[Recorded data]
· · · · ·

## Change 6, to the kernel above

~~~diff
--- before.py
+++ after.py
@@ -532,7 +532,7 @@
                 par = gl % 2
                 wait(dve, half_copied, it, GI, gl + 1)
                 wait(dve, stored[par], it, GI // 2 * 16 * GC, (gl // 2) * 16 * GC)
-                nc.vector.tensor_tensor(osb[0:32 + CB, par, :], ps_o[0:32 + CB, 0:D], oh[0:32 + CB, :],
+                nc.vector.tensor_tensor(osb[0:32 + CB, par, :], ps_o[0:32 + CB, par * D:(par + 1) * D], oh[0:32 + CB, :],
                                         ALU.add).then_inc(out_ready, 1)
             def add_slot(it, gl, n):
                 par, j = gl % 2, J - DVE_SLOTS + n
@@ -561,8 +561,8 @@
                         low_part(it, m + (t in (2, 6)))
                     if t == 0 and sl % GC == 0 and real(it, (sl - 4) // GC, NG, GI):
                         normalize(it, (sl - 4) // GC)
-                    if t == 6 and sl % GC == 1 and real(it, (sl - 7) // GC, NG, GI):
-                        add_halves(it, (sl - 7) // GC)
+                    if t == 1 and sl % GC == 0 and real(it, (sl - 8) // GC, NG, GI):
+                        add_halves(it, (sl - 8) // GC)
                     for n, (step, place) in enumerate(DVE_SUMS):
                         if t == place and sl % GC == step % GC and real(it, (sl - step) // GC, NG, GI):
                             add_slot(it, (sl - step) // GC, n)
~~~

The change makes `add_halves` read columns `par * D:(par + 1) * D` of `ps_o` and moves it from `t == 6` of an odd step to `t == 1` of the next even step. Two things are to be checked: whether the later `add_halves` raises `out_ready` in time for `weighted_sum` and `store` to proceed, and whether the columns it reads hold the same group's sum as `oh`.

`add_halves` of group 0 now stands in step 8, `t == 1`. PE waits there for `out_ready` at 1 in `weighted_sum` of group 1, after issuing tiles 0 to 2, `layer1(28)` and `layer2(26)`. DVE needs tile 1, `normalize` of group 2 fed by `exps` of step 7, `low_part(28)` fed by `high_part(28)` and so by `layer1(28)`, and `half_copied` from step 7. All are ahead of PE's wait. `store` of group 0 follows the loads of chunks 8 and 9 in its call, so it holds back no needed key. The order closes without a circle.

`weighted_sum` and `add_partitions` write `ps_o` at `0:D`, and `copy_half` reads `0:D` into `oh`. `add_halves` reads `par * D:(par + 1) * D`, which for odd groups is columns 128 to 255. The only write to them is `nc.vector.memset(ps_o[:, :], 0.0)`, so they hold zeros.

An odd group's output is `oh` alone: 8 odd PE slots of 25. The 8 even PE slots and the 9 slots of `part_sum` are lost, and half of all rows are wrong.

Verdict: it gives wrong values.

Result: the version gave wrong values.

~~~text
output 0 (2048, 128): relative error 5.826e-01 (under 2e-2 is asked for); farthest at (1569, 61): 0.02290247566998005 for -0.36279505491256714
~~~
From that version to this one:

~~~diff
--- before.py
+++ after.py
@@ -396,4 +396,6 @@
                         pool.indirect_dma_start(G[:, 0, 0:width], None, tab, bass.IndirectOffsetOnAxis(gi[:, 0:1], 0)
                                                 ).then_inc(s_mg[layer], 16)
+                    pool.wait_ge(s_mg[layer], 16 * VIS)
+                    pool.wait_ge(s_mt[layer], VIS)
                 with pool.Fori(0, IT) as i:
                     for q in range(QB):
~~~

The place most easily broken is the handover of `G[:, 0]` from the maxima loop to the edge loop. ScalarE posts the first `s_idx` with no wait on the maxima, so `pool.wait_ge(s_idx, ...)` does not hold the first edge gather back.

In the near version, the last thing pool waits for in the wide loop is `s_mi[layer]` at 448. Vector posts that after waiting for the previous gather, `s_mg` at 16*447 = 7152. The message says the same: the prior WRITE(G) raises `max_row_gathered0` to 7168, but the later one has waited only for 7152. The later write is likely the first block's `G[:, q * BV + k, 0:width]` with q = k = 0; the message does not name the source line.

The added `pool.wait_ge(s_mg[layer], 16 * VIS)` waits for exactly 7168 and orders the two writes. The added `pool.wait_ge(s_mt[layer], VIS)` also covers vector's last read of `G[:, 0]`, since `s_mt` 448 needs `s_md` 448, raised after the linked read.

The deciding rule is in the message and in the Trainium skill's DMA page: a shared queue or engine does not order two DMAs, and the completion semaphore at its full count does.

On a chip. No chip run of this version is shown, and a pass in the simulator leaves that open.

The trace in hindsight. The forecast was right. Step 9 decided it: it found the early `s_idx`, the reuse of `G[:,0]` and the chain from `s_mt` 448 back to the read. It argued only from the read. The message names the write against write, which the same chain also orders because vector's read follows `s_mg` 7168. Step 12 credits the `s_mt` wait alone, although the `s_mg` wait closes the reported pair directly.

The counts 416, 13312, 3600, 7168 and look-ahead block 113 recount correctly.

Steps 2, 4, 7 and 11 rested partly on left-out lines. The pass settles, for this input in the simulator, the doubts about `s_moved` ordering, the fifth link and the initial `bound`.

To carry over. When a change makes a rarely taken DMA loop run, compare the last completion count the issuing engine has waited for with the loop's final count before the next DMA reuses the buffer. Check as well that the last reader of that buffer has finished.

· · · · ·

EXERCISE DIRECTIONS: Copy each line of the data that contains the word "output", leaving the other lines out.

RESULT OF THE TASK:
An odd group's output is `oh` alone: 8 odd PE slots of 25. The 8 even PE slots and the 9 slots of `part_sum` are lost, and half of all rows are wrong.
output 0 (2048, 128): relative error 5.826e-01 (under 2e-2 is asked for); farthest at (1569, 61): 0.02290247566998005 for -0.36279505491256714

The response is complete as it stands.